I looked into getSplitsForFile() fn of NLineInputFormat. I found that a InputStream is created for the input file & then its iterated and splits are created every n lines. Is it efficient? Particularly when this read operation is happening on 1 node before launching a mapper task. What if 1 have 5gb of file. Basically it means file data is seeked twice, once during the split creation & once during read from the mapper tasks. If this is a bottleneck how does hadoop job overrides this?

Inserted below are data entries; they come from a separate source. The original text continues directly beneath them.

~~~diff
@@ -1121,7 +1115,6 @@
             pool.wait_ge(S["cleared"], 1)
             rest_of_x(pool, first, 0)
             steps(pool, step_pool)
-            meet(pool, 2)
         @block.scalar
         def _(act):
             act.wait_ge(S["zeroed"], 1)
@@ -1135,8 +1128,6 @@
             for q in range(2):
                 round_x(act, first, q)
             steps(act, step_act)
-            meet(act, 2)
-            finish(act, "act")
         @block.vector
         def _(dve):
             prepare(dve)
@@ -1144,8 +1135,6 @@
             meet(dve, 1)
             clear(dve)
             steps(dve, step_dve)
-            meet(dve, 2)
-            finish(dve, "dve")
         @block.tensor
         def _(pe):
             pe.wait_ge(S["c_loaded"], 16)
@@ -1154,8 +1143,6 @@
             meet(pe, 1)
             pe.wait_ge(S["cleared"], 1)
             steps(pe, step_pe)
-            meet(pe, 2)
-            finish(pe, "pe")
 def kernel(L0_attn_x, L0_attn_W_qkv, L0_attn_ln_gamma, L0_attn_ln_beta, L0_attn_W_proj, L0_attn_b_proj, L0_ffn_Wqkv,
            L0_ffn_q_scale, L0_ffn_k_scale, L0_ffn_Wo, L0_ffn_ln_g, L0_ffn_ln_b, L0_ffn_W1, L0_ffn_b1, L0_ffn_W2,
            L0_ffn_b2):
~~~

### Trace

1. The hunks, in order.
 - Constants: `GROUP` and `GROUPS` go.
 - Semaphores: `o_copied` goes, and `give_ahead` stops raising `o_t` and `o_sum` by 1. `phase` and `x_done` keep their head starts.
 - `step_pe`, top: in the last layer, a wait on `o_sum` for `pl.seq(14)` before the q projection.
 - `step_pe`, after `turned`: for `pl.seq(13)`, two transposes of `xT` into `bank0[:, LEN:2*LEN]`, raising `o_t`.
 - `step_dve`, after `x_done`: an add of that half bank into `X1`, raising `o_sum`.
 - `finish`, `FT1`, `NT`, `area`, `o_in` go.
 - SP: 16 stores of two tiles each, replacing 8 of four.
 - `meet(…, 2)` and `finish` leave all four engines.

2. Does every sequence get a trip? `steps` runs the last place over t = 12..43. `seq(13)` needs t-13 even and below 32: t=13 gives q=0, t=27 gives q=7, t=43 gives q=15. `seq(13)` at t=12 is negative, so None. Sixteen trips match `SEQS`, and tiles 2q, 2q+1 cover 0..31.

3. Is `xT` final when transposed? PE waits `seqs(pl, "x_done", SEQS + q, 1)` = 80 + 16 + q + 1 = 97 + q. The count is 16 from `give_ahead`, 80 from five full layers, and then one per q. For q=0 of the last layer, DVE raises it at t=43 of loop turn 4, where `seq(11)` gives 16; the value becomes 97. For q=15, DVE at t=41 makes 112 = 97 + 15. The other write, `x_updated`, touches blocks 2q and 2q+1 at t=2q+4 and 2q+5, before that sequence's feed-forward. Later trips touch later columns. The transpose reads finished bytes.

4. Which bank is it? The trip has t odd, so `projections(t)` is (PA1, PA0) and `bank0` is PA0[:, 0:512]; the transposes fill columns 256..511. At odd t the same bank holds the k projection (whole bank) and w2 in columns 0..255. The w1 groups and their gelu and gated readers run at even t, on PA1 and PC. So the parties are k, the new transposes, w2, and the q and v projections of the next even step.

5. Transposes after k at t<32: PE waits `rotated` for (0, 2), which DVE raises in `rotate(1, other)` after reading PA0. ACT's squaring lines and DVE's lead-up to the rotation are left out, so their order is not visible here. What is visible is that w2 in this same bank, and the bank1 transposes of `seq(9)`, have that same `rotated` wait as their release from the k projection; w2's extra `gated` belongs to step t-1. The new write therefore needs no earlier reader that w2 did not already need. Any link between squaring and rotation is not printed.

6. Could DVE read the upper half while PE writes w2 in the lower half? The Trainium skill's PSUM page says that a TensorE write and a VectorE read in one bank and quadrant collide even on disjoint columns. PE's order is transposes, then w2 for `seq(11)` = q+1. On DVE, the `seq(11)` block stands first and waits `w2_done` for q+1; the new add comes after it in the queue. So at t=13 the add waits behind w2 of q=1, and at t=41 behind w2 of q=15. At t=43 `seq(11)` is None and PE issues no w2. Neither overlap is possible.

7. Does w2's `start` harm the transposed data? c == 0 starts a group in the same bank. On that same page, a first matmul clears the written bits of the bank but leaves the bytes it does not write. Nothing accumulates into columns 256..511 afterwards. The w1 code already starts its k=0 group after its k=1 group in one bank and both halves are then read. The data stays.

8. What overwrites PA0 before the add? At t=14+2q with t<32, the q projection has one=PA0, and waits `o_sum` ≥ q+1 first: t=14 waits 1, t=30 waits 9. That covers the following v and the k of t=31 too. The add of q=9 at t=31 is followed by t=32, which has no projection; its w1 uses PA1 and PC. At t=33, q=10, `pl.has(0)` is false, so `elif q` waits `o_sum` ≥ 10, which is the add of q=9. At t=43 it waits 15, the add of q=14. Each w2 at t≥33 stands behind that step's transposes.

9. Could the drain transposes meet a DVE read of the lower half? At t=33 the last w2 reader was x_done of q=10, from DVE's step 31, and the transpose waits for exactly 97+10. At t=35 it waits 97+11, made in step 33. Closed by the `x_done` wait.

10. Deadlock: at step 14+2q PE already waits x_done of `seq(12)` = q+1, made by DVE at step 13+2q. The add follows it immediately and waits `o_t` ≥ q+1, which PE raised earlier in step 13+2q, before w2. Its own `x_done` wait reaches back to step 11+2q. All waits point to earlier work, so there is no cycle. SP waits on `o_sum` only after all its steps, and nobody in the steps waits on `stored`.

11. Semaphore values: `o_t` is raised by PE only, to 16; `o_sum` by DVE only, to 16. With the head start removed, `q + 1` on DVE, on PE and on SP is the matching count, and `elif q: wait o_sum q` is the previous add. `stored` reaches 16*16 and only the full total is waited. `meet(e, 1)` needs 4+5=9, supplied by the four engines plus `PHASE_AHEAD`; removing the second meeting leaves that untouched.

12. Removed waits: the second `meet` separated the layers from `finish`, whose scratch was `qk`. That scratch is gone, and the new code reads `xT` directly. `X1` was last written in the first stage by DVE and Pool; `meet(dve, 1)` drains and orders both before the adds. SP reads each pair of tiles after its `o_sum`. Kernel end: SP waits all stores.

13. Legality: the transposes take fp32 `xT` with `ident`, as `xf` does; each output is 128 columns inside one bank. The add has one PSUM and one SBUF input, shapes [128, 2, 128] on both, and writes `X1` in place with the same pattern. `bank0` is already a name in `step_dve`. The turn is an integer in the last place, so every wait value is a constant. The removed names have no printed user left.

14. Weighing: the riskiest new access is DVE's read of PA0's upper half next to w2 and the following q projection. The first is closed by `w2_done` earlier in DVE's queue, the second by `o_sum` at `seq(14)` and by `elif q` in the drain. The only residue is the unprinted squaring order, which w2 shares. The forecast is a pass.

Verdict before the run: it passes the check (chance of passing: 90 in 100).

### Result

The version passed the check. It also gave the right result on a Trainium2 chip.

public static List<FileSplit> getSplitsForFile(FileStatus status,
Configuration conf, int numLinesPerSplit) throws IOException {
List<FileSplit> splits = new ArrayList<FileSplit> ();
Path fileName = status.getPath();
if (status.isDirectory()) {
throw new IOException("Not a file: " + fileName);
}
FileSystem fs = fileName.getFileSystem(conf);
LineReader lr = null;
try {
FSDataInputStream in = fs.open(fileName);
lr = new LineReader(in, conf);
Text line = new Text();
int numLines = 0;
long begin = 0;
long length = 0;
int num = -1;
<!-- my part of concern start -->
while ((num = lr.readLine(line)) > 0) {
numLines++;
length += num;
if (numLines == numLinesPerSplit) {
splits.add(createFileSplit(fileName, begin, length));
begin += length;
length = 0;
numLines = 0;
}
}
<!-- my part of concern end -->
if (numLines != 0) {
splits.add(createFileSplit(fileName, begin, length));
}
} finally {
if (lr != null) {
lr.close();
}
}
return splits;
}
Editing to provide my usecase to clément-mathieu
My data sets are big input files 2gb approx each. Each line in the files represent a record that needs to be inserted into the database's table (in my case cassandra) I want to limit the bulk transactions to my database to every n-lines. I have succeeded to do this using nlineinputformat. My only concern is if there is a hidden performance bottleneck that might show up in production.
Basically it means file data is seeked twice, once during the split creation & once during read from the mapper tasks.
Yes.
The purpose of this InputFormat
is to create a split for every N-lines. The only way to compute the split boundaries is to read this file and find the new line characters. This operation can be costly, but you cannot avoid it if this is what you need.
If this is a bottleneck how does hadoop job overrides this?
Not sure to understand the question.
NLineInputFormat is not the default InputFormat and very few use cases require it. If you read the javadoc of the class you will see that this class mainly exists to feed the parameters to embarrassingly parallel jobs (= "small" input files).
Most of the InputFormat do no need to read the file to compute the splits. They usually use hard rules like a split should be 128MB or one split for each HDFS block and the RecordReaders will take care of the real start/end-of-split offset.
If the cost of NLineInputFormat.getSplitsForFile
is an issue I would really review why I need to use this InputFormat
. What you want to do is to limit the batch size of a business process in your mapper. With NLineInputFormat
a mapper is created for every N lines, it means that a mapper will never do more than one bulk transaction. You don't seems to need this feature, you only want to limit the size of a bulk transaction but don't care if a mapper does several of them sequentially. So you are paying the cost of the code you spotted for nothing in return.
I would use TextInputFormat
and create the batch in the mapper. In pseudo code:
setup() {
buffer = new Buffer<String>(1_000_000);
}
map(LongWritable key, Text value) {
buffer.append(value.toString())
if (buffer.isFull()) {
new Transaction(buffer).doIt()
buffer.clear()
}
}
cleanup() {
new Transaction(buffer).doIt()
buffer.clear()
}
By default a mapper is created per HDFS block. If you think this is too much or little, mapred.(max|min).split.size
variables allow to increase or decrease the parallelism.
Basically, while convenient NLineInputFormat
is too fine grained for what you need. You can achieve almost the same thing using TextInputFormat
and playing with *.split.size
which does not involve reading the files to create the splits.